Sunday, May 9th, 2010

By 1975, Walt Disney Productions had given up any pretense that it was ever going to build Walt’s city of the future in Florida. The stirring images of Progress City had disappeared from their promotional materials, and by July of that year a Disney spokesman publicly stated that “the concept that was originally envisioned is no longer relevant.”1 Yet Disney executives still planned to go forward with an EPCOT project; after all, most of the concessions that Walt Disney World had obtained from the Florida government were predicated on the assumption that they were necessary for the EPCOT dream to become reality. Outside of the legislature, the public was clamoring for information on EPCOT. The vision of Walt’s futuristic city had been well-publicized in the run-up to Walt Disney World’s opening, and the people of Florida would not forget it easily. With this constant pressure from the outside, it was clear that despite Disney CEO Card Walker’s back-pedaling, EPCOT was not going to go away.

As the original EPCOT concept of an actual working city faded away, Disney slowly began to promote the narrative that the Walt Disney World property itself, with its innovative use of technology and new systems, was EPCOT made real. EPCOT was never meant to be an actual city, the story would go as the decades passed, but instead it was the set of values upon which the Florida property was modeled. In 1975, the memory of Walt’s EPCOT film with its soaring skyscrapers and swooping peoplemovers was still too fresh in the public consciousness for this story to have worked, and the company was fairly candid in its admissions that they were changing EPCOT into a form with which they were more comfortable – that of themed entertainment. Disney still planned on incorporating many of EPCOT’s ideas into its Florida property, but instead of permanent residents it would house and service a transient population of tourists and corporate personnel. The elements in and around Walt Disney World derived from the EPCOT philosophy would then be made accessible to the public through a series of themed attractions that would inform guests about the various EPCOT initiatives and allow them to experience the innovations firsthand.

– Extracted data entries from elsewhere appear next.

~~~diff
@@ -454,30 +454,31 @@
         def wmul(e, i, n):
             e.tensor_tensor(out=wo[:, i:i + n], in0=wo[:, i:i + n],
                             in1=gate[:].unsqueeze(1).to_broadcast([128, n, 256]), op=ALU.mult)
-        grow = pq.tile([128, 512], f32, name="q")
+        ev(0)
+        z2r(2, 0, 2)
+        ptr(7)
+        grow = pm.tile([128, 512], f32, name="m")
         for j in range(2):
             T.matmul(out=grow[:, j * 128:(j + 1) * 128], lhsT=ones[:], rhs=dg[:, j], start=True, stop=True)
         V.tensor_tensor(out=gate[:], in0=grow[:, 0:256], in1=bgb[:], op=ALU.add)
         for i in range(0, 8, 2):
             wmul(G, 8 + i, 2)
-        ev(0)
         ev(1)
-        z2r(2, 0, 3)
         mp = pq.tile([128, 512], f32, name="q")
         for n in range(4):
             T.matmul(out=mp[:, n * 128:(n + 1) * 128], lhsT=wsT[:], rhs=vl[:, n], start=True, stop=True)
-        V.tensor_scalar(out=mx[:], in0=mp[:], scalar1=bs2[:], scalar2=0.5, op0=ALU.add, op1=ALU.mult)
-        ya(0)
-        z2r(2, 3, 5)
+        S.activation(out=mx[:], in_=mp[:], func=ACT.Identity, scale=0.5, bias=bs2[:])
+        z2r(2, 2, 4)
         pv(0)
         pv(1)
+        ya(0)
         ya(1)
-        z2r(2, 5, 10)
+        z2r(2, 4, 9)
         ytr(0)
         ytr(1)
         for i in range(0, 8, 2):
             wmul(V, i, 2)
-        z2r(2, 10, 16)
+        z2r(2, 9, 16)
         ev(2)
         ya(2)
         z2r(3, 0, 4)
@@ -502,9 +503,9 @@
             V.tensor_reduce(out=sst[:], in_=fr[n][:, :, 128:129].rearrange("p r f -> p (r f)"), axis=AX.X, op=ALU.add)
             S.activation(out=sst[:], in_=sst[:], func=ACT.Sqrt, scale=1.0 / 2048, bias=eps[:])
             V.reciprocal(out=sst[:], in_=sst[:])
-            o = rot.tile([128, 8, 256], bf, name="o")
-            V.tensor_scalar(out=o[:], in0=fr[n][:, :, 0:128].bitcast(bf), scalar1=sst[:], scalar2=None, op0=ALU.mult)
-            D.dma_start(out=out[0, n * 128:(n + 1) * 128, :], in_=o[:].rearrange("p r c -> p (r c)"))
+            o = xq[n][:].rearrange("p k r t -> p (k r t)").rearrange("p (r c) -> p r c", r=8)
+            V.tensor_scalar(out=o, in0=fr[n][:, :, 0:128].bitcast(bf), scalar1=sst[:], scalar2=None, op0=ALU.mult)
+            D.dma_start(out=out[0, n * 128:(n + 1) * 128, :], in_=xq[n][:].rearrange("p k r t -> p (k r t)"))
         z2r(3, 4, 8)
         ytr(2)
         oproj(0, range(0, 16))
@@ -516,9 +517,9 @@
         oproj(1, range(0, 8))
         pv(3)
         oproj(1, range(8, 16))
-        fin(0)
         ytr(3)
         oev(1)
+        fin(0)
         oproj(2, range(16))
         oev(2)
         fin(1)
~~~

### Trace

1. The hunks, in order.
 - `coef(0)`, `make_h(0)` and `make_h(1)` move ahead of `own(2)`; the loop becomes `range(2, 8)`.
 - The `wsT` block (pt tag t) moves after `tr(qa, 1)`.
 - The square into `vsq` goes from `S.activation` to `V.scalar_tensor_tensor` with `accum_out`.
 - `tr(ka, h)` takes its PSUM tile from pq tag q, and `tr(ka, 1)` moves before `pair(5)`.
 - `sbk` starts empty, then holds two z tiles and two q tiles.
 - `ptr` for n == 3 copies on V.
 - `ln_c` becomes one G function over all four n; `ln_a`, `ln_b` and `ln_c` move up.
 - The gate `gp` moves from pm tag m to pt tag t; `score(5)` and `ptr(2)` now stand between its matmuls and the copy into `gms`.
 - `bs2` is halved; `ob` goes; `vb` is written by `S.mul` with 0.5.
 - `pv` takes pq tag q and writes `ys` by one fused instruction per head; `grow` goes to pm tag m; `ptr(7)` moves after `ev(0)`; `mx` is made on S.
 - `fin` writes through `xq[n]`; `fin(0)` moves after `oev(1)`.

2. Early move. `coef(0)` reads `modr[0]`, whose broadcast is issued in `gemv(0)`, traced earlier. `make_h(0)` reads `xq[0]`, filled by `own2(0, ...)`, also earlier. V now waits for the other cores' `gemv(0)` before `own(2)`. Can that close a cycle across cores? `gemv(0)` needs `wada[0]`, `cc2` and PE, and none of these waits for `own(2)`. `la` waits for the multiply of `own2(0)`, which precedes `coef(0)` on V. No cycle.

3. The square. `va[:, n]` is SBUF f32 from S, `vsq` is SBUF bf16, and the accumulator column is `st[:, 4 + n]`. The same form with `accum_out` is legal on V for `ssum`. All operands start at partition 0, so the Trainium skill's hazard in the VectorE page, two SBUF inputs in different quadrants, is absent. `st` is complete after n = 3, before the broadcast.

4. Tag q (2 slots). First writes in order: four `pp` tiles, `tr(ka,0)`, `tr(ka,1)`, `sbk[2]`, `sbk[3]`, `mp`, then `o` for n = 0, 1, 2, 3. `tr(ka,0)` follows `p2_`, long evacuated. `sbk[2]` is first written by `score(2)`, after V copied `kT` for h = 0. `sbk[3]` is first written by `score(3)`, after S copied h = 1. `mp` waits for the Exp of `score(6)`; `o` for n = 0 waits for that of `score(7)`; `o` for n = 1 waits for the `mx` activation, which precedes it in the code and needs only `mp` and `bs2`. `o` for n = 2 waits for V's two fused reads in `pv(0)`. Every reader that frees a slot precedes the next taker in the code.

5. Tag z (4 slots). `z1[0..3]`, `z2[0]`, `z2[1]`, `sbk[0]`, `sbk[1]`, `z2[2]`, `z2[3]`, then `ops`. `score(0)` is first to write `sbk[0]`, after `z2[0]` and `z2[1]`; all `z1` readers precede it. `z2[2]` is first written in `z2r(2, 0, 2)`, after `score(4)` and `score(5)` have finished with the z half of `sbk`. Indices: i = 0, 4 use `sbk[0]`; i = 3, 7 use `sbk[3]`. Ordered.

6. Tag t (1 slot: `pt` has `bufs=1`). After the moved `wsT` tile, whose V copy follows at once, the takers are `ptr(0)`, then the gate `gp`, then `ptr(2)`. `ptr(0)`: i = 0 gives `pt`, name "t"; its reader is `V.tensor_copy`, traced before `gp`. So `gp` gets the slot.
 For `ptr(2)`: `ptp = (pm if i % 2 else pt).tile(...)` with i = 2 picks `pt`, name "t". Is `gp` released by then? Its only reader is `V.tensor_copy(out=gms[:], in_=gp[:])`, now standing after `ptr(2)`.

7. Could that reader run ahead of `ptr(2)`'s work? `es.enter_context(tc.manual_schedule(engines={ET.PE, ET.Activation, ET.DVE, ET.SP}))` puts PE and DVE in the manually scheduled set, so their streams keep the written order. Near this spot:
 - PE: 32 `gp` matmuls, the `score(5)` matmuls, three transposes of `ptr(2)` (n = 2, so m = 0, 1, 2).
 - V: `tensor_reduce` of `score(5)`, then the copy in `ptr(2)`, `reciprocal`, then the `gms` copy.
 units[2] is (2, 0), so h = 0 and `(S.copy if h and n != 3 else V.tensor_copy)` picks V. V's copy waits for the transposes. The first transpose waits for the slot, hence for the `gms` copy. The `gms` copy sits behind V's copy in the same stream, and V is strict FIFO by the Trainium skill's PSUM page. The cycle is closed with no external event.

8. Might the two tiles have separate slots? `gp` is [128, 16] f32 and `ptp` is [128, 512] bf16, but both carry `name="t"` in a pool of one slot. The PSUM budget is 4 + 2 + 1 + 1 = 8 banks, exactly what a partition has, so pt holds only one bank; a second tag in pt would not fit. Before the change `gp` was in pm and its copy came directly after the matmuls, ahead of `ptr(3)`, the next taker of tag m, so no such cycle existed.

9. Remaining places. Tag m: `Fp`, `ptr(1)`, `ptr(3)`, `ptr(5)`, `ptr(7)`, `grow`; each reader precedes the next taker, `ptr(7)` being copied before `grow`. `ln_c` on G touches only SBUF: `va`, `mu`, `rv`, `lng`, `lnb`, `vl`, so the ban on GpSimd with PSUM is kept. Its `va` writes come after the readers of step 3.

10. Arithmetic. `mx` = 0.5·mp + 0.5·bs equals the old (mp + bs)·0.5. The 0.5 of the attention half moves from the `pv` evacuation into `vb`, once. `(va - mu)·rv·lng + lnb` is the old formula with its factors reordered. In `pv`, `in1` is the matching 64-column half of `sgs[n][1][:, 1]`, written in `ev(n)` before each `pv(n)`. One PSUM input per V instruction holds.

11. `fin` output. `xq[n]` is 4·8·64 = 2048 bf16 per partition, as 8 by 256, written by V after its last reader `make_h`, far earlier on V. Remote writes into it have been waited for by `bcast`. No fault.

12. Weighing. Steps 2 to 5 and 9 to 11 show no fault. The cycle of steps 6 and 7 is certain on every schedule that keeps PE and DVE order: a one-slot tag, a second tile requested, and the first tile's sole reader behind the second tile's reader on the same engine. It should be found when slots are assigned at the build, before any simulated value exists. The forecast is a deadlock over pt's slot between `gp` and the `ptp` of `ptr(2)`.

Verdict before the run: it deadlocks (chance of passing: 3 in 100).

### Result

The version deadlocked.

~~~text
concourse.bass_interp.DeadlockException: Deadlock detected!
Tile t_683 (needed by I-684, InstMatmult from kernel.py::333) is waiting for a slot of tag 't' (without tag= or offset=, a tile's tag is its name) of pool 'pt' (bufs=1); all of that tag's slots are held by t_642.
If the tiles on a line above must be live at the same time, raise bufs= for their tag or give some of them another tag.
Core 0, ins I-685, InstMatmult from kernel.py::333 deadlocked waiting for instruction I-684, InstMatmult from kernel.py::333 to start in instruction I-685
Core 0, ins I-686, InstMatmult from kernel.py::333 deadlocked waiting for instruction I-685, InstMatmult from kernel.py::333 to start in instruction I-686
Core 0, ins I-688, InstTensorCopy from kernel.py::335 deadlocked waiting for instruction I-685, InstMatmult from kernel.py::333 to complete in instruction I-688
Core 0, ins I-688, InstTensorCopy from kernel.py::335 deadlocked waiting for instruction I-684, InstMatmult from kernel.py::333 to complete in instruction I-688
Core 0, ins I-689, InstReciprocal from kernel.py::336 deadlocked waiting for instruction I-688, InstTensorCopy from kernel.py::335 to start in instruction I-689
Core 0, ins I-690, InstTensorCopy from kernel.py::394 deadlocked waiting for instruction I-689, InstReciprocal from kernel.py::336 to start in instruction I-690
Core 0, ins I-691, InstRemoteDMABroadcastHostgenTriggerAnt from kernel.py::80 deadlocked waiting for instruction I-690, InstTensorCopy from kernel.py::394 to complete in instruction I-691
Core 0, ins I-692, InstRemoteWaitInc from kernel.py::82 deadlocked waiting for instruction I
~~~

How, exactly, Disney intended to do this remained vague until halfway through 1975. Prior to that point, Walker and others gave several clues as to what the Imagineers were working on, but it’s clear from reading contemporary reports in the press that the media and public tended to interpret Disney management’s vague clues to EPCOT’s future in the context of their expectations for an actual futuristic city. This is despite the fact that in 1974 Disney had revealed that EPCOT would now take the form of a series of “satellites”; these would be demonstration sites within and without Walt Disney World that would display or promote new technologies or ideas. The first of these satellites, Disney announced in 1974, would be The World Showcase. This separately-gated attraction was to be “the first major step in the evolution of EPCOT.”2

The turning point for EPCOT, though, was meant to occur in 1975. Disney had announced in its 1974 Annual Report that the new year would “mark the first period of concentrated planning and design for the “centers of activity” within EPCOT itself. Said Disney:

Wide ranging discussions will be held with representatives of world governments, leading businessmen, engineers, scientists and artists, for only through their cooperation will the Company be able to bring this immense concept to life

Card Walker reiterated this intent in February of 1975, telling the Christian Science Monitor that “this is not double-talk … It’s serious. We are really getting it off the ground.”3 EPCOT, said Walker, would address “what is the best method of solar energy … new types of crop rotation … the whole field of solid waste disposal.”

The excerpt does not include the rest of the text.